▶ **Study material**
----------------

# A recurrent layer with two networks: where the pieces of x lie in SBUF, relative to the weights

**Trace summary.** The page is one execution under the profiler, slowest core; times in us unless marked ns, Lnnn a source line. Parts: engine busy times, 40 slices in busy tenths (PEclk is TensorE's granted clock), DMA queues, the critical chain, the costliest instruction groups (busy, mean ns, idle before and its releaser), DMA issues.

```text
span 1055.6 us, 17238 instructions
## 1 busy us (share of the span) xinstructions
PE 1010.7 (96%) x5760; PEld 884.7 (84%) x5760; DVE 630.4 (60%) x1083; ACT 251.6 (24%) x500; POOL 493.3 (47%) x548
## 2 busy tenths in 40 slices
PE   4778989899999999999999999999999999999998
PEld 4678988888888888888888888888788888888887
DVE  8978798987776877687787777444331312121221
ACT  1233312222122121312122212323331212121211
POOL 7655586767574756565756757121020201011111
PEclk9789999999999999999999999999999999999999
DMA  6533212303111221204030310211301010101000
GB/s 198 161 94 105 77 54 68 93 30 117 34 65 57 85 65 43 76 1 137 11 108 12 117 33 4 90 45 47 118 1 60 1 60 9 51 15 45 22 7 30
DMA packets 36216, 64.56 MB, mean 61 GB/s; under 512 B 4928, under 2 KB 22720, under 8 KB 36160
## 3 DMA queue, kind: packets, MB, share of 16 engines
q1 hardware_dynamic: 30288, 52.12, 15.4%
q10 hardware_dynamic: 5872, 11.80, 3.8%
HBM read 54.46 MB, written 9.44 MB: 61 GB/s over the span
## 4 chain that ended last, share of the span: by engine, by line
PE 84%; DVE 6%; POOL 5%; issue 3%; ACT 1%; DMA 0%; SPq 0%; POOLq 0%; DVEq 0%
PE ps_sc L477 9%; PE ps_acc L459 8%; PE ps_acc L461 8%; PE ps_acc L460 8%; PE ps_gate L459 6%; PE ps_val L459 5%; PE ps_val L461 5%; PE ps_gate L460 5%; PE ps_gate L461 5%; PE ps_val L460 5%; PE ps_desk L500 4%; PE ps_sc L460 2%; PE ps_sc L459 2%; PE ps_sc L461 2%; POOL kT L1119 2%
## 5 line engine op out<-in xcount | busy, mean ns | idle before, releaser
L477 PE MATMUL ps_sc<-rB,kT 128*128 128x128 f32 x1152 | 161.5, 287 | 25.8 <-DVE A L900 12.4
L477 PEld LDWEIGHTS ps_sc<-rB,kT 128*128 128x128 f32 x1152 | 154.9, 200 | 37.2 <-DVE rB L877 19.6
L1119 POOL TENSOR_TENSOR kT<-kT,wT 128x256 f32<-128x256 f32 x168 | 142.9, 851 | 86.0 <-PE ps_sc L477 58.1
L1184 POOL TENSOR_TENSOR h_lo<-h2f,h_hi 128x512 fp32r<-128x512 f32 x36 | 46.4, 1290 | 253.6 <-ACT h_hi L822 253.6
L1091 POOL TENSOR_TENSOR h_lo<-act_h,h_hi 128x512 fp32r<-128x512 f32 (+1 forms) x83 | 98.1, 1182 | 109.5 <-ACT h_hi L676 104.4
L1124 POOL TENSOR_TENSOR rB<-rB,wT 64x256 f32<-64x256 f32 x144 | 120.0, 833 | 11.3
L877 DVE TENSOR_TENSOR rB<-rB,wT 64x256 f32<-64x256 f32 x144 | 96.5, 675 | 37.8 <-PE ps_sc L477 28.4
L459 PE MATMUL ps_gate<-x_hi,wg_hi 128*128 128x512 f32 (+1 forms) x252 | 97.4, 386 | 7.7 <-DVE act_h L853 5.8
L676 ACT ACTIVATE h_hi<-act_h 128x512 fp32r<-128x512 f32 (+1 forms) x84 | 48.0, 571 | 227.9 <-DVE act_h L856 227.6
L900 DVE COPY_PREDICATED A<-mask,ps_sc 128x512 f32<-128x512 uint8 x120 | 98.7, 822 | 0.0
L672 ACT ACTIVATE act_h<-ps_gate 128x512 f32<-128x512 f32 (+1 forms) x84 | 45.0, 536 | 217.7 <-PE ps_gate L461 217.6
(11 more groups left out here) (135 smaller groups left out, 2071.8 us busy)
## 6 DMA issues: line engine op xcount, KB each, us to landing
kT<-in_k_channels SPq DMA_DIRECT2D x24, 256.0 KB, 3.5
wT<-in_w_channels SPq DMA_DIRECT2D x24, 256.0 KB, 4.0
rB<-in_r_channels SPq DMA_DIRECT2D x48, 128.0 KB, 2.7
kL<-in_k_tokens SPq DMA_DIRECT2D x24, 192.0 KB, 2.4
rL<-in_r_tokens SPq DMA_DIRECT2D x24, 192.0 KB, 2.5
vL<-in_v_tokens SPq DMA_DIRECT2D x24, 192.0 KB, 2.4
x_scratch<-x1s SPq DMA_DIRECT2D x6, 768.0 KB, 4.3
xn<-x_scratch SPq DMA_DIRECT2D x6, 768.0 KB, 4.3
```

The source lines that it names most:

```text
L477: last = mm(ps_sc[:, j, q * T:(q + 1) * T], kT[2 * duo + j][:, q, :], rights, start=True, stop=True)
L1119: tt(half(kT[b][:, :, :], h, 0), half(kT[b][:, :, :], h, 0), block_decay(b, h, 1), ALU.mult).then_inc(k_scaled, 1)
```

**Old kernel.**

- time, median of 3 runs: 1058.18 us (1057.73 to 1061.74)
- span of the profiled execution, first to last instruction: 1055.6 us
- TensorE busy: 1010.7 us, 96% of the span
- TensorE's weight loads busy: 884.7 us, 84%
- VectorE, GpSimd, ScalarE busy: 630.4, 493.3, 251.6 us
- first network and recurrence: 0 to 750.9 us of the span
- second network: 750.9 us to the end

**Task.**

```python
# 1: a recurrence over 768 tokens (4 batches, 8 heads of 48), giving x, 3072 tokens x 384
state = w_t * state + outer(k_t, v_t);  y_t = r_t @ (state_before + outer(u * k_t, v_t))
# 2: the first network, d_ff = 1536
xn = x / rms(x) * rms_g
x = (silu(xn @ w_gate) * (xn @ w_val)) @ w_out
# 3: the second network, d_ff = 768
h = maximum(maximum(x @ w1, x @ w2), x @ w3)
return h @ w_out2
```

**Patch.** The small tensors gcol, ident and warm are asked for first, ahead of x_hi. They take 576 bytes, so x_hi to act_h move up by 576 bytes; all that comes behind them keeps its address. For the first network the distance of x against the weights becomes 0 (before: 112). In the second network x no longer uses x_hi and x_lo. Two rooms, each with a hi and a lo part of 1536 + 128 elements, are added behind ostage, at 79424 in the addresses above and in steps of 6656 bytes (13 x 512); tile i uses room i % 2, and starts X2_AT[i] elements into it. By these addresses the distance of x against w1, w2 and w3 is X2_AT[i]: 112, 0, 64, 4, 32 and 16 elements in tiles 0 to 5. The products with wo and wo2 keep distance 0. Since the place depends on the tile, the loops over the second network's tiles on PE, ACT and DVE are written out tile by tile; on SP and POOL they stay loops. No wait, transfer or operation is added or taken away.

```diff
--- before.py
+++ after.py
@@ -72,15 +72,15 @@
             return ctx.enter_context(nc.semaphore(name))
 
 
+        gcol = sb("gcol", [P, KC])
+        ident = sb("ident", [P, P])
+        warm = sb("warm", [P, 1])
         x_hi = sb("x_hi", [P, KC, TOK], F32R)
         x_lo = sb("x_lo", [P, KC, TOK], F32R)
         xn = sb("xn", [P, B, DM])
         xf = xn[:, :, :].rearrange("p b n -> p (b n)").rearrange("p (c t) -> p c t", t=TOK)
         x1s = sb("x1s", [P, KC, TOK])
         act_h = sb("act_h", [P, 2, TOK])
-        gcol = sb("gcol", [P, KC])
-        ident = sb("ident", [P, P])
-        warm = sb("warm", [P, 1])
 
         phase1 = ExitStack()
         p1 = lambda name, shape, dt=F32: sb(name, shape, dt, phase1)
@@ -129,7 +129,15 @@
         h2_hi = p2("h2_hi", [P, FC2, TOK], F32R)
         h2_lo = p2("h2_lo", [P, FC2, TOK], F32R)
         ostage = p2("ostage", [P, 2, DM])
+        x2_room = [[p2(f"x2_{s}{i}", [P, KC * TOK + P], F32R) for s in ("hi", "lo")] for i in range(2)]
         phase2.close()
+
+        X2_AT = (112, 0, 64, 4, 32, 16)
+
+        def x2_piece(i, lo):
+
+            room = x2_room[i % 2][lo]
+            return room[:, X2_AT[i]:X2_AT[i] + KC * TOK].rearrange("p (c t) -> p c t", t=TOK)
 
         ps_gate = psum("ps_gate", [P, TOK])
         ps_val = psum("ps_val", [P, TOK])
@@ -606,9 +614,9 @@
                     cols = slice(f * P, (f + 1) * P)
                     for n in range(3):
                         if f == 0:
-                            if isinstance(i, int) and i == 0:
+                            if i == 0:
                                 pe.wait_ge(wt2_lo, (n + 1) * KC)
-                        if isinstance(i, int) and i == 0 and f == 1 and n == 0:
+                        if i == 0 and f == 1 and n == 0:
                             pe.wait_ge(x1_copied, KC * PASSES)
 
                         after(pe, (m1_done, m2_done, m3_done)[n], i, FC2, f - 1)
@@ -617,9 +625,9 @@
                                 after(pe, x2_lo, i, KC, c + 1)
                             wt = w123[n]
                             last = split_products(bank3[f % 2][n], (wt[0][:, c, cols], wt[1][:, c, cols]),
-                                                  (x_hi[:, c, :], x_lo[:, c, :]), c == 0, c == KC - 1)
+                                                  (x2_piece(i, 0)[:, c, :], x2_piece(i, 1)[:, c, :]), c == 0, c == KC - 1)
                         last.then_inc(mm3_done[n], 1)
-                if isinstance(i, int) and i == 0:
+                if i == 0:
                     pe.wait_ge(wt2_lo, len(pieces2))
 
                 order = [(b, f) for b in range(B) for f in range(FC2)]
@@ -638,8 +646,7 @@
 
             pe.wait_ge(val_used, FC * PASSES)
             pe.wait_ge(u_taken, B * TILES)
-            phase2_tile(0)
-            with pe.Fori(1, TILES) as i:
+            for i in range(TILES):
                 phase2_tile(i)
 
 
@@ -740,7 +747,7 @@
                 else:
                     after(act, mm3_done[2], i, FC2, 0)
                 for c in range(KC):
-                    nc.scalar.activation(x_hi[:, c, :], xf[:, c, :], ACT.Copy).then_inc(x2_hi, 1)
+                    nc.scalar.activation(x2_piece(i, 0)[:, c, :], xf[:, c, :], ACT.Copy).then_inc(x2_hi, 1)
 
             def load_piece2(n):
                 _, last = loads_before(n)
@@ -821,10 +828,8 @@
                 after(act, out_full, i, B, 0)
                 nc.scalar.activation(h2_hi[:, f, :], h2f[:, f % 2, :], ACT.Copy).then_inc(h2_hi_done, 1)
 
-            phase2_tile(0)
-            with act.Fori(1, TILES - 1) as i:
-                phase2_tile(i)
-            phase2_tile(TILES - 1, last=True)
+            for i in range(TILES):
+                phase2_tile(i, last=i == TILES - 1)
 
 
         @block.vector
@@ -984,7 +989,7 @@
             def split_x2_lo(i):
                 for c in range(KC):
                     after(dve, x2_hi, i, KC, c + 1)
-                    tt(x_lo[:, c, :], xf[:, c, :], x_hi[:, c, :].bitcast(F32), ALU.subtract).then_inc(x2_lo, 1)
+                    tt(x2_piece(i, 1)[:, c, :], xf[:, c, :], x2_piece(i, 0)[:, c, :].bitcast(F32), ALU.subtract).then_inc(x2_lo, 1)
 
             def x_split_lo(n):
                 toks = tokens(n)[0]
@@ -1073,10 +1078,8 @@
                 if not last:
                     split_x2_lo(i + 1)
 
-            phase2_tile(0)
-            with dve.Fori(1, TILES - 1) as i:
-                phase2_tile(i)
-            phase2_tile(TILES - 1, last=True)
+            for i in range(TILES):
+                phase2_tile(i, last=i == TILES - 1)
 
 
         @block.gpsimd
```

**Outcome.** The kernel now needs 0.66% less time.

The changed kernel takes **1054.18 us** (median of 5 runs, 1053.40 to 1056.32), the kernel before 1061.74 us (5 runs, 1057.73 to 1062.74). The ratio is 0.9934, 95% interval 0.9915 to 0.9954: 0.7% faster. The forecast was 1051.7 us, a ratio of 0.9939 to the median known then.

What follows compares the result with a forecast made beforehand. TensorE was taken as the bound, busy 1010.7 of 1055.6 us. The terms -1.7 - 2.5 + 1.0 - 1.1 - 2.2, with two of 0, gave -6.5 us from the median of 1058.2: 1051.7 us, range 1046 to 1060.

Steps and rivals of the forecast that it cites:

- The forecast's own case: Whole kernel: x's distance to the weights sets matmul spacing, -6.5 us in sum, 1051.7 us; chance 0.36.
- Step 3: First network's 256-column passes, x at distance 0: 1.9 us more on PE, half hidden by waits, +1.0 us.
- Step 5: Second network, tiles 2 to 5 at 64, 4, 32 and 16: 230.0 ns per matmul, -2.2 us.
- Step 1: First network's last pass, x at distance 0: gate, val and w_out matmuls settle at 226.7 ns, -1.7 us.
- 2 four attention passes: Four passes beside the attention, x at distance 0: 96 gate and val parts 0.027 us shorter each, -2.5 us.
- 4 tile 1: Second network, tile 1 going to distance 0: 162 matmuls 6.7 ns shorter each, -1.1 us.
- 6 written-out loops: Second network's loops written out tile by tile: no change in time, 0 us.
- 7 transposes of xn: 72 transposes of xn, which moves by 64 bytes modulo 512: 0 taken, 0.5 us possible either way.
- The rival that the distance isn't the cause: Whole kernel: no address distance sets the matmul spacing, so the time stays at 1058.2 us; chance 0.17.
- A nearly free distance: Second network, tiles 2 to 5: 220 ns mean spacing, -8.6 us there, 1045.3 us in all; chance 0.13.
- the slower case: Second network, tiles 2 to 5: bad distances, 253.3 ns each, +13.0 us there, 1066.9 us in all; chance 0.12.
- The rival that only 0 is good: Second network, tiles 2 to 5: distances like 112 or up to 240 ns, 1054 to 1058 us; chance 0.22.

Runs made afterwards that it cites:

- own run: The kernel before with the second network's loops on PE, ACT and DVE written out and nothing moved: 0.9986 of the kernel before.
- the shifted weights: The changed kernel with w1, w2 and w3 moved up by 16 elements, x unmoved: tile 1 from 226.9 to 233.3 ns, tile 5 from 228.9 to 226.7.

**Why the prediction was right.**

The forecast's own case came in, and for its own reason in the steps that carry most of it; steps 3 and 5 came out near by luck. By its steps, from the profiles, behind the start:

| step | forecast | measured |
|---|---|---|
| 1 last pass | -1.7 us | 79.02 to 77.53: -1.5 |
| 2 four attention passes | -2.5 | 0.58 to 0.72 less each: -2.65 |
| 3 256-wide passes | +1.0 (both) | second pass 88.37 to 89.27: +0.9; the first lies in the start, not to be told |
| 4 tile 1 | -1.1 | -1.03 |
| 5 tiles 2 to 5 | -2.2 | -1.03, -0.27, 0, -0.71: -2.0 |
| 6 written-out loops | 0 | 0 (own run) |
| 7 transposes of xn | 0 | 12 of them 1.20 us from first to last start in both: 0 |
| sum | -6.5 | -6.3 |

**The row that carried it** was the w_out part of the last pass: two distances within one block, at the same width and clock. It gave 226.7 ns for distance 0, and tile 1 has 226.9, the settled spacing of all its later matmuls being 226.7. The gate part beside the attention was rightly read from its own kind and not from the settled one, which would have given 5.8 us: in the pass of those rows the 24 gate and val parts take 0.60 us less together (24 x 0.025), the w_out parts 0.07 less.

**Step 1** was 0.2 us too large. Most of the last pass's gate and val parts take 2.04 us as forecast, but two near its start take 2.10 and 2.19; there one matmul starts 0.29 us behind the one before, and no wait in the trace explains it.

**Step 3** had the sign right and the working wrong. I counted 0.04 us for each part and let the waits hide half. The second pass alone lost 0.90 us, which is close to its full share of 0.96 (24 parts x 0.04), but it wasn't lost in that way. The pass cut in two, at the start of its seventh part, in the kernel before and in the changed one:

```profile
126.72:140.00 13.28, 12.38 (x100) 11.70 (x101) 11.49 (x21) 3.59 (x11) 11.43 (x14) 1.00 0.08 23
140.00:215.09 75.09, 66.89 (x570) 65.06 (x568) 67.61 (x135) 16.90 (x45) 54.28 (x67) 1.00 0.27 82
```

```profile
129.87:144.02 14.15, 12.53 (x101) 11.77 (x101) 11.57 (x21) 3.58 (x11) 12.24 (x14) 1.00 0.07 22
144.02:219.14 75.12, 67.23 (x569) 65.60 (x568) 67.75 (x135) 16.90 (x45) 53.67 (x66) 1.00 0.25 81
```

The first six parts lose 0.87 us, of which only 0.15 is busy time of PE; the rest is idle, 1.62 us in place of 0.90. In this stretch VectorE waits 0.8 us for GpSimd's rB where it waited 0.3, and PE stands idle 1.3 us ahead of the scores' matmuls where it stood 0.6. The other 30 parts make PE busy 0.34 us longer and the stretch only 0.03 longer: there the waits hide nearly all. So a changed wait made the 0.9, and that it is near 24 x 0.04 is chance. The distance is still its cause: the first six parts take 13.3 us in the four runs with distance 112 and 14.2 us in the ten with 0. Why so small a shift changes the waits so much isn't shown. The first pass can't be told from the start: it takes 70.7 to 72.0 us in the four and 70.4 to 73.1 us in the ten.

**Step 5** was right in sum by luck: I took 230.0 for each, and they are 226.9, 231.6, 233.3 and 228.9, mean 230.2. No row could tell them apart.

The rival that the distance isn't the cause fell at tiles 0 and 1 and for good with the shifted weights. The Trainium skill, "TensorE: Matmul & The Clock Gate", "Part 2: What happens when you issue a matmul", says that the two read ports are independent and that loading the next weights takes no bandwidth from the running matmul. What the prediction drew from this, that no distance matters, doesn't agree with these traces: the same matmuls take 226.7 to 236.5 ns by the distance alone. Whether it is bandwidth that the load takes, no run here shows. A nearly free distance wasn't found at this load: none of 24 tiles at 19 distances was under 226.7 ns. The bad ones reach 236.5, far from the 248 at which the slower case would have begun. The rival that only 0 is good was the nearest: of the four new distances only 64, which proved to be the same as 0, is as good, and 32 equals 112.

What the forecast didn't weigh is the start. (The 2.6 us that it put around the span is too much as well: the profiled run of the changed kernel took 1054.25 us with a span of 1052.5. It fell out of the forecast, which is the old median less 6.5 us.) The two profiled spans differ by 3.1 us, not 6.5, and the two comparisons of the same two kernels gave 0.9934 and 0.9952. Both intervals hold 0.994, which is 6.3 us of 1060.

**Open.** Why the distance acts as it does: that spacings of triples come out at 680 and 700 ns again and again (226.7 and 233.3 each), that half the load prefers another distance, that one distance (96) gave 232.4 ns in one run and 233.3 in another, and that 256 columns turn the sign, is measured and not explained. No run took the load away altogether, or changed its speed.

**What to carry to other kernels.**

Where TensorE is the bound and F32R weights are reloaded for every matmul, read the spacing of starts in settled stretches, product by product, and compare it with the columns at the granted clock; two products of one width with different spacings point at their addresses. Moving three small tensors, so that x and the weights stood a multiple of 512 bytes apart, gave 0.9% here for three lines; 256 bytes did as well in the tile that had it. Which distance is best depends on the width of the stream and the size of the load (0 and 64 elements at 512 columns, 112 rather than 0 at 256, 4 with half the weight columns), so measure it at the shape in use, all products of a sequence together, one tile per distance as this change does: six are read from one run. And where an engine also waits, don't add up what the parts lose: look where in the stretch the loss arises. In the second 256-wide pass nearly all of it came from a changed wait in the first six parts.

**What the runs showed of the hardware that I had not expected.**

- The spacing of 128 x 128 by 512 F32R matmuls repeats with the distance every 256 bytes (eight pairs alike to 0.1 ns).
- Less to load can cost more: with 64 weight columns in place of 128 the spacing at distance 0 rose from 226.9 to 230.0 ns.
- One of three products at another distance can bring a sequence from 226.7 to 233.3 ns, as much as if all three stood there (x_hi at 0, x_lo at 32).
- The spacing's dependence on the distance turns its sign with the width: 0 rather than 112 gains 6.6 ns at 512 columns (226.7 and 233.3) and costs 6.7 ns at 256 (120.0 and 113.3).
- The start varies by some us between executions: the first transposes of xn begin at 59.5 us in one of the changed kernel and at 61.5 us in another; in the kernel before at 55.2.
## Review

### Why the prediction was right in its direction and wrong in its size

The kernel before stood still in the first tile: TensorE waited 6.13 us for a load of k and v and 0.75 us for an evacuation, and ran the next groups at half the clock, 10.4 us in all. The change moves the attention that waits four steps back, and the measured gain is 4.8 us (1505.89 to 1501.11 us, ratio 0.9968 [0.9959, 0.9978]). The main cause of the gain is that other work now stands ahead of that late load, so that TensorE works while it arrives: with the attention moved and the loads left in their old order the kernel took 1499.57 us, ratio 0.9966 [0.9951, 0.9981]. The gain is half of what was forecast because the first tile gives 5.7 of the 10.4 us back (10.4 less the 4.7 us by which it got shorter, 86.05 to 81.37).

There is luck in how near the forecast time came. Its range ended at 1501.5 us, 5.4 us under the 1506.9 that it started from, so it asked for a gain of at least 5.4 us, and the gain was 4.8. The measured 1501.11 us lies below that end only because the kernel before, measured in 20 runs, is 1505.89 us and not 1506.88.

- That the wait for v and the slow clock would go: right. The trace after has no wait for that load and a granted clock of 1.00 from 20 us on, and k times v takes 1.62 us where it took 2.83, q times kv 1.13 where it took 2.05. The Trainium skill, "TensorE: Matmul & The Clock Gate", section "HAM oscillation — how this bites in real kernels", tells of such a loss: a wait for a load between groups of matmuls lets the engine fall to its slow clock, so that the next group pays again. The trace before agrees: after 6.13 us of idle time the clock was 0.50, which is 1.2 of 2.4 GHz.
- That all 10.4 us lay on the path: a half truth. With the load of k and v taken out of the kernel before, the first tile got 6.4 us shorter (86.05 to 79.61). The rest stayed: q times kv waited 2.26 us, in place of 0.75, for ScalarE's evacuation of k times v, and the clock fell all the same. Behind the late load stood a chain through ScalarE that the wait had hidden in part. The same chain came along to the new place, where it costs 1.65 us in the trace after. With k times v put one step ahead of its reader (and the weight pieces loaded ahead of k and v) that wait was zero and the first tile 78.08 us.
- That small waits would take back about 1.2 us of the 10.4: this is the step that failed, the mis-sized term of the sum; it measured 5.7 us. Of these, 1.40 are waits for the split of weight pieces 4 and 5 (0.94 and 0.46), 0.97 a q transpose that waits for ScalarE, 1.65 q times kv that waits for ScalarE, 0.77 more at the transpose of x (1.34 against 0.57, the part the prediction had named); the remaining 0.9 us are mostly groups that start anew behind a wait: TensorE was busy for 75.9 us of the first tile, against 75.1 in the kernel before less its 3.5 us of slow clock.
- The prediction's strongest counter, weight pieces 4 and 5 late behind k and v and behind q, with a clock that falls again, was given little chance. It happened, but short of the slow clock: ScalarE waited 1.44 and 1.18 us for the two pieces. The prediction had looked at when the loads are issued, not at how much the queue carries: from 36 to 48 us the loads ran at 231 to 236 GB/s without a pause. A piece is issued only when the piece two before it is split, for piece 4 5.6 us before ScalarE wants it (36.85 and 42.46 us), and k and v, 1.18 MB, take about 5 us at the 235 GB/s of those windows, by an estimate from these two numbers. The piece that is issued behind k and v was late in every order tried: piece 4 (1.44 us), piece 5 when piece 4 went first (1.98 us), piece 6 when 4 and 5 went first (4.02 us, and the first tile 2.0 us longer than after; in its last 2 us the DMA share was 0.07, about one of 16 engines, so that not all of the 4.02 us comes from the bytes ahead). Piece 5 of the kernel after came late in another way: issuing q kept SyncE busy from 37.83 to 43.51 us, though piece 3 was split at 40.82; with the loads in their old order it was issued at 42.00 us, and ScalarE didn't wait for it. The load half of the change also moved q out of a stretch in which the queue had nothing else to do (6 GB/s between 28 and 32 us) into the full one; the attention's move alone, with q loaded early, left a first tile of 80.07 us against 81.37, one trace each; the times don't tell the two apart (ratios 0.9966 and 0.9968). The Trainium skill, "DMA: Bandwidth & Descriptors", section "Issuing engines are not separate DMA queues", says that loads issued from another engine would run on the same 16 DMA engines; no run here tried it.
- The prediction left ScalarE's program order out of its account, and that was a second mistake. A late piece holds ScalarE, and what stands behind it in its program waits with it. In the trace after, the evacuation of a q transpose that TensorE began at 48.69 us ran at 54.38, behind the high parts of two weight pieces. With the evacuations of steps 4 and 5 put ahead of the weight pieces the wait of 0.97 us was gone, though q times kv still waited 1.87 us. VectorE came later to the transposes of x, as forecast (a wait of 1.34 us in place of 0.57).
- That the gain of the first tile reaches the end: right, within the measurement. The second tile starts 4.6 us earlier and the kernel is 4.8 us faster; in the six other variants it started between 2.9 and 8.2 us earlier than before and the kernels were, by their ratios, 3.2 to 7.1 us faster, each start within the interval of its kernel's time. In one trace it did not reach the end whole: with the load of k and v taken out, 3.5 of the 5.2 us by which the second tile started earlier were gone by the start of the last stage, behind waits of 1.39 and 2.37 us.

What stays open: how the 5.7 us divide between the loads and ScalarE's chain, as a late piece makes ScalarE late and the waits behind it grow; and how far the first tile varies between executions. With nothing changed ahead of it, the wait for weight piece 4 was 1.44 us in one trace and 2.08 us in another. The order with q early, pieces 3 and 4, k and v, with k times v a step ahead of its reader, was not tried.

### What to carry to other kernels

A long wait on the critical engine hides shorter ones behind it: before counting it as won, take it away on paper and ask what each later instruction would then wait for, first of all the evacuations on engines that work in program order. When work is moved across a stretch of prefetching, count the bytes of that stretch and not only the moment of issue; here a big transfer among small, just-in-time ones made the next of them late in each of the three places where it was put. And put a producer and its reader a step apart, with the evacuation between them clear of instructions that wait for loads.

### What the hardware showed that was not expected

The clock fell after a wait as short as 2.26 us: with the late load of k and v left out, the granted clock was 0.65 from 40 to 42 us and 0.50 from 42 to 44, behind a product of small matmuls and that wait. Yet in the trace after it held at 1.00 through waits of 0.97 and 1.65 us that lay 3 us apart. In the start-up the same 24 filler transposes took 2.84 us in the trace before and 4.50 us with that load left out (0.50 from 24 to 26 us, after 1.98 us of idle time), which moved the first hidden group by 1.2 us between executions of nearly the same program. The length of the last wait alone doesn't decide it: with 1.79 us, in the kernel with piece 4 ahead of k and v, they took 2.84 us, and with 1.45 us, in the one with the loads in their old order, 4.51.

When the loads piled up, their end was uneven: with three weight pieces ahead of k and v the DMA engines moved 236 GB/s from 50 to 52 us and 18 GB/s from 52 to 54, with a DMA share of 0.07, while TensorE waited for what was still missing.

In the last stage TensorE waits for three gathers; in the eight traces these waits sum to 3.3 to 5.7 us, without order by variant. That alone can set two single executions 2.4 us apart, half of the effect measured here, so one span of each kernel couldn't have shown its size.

----------------

▶ **Assigned task**
Scan the material above line by line for "stays". State how many lines have it, and nothing more.

▶ **Exercise response**
2